The thrill of the forbidden tingled through her, now joined by a rush of embarrassment.
“The base of my back,” Letty said, reaching around to show exactly where. It occurred to Sammi how fortunate Letty was that her parents would be okay with the tattoo. After she’d come out as a lesbian, a small, tasteful tattoo would probably get barely a blink.
“You want your friends to step out?”
Letty shook her head. She ran her tongue over her lips, revealing a nervousness that surprised Sammi.
“All right,” Dante said, as he made his way over to the table and began to spread clean towels over it. “You can leave your shirt and panties on. Lie on your stomach on the table, and we’ll get started. Let me just get the design. I left it up front.”
The tattooist hurried out, and the girls all exhaled as if they’d been holding one enormous breath. They smiled, a bit uncertainly, but then Letty slipped out of her skirt. She climbed onto the table and lay down on her stomach, as though she expected Dante to give her a massage.
“You know, we didn’t even ask how much,” Letty said.
As she spoke, Dante reentered the room with the design in one hand. “It’s all one color, and the design isn’t very complex. Unless one of you wants it really big, I’ll charge you seventy-five apiece. Call it a group rate.”
None of them replied. They had agreed to bring a hundred bucks apiece, not sure what the cost would be. Sammi thought of the things she could do with seventy-five dollars.
Dante folded Letty’s shirt up to just below her bra strap, then slid down her panties a few inches to prepare the space for her tattoo.
“In some
tribal cultures, tattoos used to be hand carved,” Dante said as he went to the sink and washed his hands with water so hot it steamed, even with the warmth in the room. “They would cut the design in, then rub pigments or dyes, sometimes ashes, into the wounds. Some people still do it that way, believe it or not. Barbaric, I think. I’m an artist. I prefer not to use my art to serve some bizarre fetish. Cutting flesh is for surgeons.”
He pulled on a pair of latex gloves. “No latex allergies? Good.”

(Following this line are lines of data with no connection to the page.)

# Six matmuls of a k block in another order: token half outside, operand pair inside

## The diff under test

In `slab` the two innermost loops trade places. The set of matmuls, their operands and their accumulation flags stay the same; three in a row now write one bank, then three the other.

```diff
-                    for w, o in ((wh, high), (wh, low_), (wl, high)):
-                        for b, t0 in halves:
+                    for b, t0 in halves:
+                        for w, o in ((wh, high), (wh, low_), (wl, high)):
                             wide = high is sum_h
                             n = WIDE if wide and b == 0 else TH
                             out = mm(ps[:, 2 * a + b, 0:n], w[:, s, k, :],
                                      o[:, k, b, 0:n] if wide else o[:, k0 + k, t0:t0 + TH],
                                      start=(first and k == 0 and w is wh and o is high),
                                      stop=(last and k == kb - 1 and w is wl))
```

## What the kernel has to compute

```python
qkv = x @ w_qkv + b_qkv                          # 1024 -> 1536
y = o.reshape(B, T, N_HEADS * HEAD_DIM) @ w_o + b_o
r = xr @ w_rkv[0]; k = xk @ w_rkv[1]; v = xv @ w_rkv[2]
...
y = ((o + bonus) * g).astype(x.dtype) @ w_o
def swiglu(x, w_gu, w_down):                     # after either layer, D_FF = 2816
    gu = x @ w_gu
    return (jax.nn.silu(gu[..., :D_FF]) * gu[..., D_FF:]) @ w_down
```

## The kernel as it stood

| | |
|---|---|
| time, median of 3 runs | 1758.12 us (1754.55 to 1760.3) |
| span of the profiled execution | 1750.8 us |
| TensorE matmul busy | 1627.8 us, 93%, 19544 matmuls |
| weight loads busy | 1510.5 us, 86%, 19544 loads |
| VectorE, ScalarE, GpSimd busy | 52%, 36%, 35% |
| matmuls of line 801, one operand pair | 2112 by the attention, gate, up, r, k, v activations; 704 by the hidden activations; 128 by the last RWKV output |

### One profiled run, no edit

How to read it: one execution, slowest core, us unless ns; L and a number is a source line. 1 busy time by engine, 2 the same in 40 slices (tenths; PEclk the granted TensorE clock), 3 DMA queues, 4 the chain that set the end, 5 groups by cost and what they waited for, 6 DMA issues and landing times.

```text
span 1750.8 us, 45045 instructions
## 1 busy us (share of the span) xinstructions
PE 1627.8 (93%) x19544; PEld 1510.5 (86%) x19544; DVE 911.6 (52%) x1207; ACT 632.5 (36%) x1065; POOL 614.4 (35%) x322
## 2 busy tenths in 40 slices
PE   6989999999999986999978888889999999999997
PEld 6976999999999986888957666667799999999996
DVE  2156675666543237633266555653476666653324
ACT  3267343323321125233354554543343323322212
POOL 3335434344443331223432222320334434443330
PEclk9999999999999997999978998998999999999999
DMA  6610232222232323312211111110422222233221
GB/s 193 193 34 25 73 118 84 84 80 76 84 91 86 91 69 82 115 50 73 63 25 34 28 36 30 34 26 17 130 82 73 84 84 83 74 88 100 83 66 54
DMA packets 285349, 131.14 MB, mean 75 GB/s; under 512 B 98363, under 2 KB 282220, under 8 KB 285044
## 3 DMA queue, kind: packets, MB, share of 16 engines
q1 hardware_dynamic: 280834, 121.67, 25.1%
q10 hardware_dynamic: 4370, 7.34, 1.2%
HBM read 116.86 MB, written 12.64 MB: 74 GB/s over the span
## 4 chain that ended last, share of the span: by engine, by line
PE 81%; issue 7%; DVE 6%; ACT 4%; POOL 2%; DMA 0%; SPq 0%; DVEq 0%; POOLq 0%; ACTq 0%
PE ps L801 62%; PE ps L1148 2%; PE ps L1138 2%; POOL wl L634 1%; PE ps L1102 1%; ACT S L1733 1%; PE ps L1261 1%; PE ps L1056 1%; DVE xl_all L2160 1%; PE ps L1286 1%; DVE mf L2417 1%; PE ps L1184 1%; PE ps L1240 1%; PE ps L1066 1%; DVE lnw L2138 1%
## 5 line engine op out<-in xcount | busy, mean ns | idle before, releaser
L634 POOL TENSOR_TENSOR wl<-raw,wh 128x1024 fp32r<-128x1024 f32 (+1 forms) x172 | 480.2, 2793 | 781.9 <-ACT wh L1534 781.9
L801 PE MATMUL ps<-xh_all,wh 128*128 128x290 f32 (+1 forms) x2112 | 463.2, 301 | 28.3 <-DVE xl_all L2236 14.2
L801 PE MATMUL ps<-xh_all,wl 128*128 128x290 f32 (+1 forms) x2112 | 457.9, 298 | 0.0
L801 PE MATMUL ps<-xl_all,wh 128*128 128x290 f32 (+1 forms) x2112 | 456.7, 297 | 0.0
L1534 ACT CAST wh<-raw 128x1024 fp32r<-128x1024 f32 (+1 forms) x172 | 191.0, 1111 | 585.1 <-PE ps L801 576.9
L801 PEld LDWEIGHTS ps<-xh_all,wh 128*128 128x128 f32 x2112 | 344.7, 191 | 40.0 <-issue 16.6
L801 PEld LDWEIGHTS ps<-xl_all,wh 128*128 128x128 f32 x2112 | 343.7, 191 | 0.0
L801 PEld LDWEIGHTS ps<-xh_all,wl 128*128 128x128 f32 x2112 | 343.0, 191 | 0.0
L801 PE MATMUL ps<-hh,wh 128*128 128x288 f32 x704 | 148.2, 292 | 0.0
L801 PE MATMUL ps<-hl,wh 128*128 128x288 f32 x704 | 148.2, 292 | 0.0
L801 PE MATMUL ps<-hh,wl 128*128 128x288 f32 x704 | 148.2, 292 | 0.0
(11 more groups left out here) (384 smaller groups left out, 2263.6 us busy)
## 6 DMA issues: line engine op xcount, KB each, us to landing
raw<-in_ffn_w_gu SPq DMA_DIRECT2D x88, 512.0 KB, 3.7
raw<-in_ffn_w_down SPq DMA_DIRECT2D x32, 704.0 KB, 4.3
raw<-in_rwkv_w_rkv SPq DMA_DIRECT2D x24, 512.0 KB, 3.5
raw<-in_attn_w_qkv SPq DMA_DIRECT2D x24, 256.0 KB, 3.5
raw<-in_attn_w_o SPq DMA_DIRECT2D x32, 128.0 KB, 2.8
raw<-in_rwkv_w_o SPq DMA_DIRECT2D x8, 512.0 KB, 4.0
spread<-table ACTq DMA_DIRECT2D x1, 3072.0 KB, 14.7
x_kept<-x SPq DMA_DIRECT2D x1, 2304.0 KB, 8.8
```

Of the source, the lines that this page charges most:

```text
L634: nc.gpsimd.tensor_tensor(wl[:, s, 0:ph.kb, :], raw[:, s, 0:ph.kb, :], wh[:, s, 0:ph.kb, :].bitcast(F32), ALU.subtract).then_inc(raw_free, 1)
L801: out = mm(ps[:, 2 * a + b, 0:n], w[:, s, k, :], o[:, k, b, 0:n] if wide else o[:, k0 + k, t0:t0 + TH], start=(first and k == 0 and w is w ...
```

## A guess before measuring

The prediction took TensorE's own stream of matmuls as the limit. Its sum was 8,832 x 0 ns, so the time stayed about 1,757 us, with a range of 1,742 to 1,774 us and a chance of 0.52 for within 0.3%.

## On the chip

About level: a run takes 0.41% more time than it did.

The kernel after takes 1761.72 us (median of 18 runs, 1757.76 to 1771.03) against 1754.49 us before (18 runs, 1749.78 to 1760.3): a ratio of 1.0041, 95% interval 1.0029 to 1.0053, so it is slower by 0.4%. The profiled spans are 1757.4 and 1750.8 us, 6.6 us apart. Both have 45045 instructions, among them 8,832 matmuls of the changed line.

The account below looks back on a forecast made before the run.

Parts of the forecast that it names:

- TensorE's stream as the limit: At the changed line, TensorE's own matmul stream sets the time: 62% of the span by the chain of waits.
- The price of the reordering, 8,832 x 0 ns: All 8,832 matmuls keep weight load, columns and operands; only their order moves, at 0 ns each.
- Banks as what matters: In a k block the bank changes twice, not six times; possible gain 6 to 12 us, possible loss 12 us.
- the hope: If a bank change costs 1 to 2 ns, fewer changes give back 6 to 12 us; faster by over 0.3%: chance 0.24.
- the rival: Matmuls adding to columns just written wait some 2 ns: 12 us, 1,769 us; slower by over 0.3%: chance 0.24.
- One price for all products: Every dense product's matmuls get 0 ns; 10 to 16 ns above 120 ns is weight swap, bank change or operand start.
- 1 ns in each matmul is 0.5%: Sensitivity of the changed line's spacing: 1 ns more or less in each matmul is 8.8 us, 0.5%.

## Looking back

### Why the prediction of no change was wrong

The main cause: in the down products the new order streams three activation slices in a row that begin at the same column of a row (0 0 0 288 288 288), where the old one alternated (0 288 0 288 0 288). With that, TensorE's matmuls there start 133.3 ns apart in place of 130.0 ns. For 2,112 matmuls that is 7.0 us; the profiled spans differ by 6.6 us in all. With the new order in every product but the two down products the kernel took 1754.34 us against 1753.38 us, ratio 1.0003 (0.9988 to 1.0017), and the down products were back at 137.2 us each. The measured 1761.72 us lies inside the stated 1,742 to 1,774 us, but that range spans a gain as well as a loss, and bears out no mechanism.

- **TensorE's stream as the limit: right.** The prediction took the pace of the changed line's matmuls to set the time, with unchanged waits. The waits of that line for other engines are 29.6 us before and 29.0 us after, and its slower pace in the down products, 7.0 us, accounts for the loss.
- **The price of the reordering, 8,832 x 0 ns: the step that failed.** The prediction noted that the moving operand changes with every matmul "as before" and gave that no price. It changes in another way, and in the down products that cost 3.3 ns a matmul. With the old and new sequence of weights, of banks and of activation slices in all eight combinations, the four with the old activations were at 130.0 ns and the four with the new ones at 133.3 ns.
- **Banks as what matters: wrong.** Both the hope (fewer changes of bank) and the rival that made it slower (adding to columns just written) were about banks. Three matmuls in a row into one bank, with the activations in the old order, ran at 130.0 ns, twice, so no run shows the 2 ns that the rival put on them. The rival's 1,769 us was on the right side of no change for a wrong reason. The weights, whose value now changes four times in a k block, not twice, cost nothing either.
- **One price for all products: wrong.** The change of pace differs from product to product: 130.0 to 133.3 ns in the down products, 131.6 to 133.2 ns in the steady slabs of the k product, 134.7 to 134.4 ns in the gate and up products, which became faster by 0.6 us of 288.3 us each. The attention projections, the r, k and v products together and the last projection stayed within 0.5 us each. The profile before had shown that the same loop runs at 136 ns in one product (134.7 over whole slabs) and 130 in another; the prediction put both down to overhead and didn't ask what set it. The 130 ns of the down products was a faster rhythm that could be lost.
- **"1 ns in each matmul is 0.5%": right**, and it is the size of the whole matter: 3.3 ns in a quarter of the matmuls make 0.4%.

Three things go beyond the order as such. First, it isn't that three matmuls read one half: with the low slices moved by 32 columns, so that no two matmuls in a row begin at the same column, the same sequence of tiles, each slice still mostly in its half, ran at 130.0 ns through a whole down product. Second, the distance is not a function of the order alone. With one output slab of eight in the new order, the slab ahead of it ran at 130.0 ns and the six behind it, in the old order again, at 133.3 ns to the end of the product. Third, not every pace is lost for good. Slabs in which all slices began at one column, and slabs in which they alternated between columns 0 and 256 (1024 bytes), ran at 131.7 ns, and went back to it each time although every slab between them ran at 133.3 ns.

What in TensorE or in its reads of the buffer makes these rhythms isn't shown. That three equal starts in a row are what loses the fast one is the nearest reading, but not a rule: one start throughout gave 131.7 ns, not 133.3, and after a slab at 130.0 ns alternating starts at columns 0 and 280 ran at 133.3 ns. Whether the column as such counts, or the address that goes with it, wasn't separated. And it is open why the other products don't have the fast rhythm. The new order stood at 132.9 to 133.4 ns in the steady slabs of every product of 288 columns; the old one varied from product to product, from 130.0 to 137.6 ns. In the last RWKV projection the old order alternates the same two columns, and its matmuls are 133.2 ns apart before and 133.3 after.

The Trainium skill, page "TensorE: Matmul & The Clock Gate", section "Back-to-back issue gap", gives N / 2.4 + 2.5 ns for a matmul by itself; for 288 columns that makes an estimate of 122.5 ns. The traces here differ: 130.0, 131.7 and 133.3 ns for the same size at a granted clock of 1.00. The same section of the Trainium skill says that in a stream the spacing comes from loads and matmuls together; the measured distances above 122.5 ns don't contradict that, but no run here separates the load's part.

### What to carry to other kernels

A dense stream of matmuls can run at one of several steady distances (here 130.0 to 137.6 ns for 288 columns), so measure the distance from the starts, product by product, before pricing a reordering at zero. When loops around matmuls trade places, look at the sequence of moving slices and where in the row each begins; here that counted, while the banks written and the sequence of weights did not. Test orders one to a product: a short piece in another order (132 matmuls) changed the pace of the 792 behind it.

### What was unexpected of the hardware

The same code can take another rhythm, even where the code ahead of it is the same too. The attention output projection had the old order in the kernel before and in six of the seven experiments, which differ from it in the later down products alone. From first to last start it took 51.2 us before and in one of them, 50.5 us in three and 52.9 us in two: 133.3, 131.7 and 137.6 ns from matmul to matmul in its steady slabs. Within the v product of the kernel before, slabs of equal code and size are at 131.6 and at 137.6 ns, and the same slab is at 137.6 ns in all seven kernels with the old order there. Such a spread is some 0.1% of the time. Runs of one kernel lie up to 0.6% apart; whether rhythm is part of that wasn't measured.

At Letty’s side, he squirted a brownish liquid onto her lower back and then began to spread it with his fingers, rubbing it in, covering the entire area. “This is a combination of disinfectant and topical anesthetic. It helps dull the pain.”
At the mention of pain, all the girls seemed to pause. Letty, however, seemed perfectly comfortable.
“In Japan, they sometimes use sharpened bamboo needles and create the tattoos by hand, moving slowly, inserting one needle at a time. I respect the discipline of irezumi, but I’m not that patient.” He smiled. “Also, I don’t believe art has to ignore technology. With the machine, the needles puncture the skin a hundred times a second or so.”
Sammi arched her eyebrows. “And, oddly enough, that doesn’t comfort me.”
Dante nodded. “I see you’re nervous. You don’t need to be. It stings, sure, but I promise that you have been hurt more than I will hurt you tonight.”
Having once tripped over a board studded with bent and half-rusted nails, Sammi still didn’t feel reassured.
“Can we stop talking about the pain and the needles?” Letty called out from the table. “I’m trying to stay in my happy place here, and you’re all making it very difficult.”
Dante went to a small silver machine and flicked a switch. It hummed almost like a microwave, and when he turned it off and opened the door, steam billowed out.
“Every one I use will be sterile,” he said. “Even so, you’ll have to care for the tattoos properly afterward, to avoid infection.”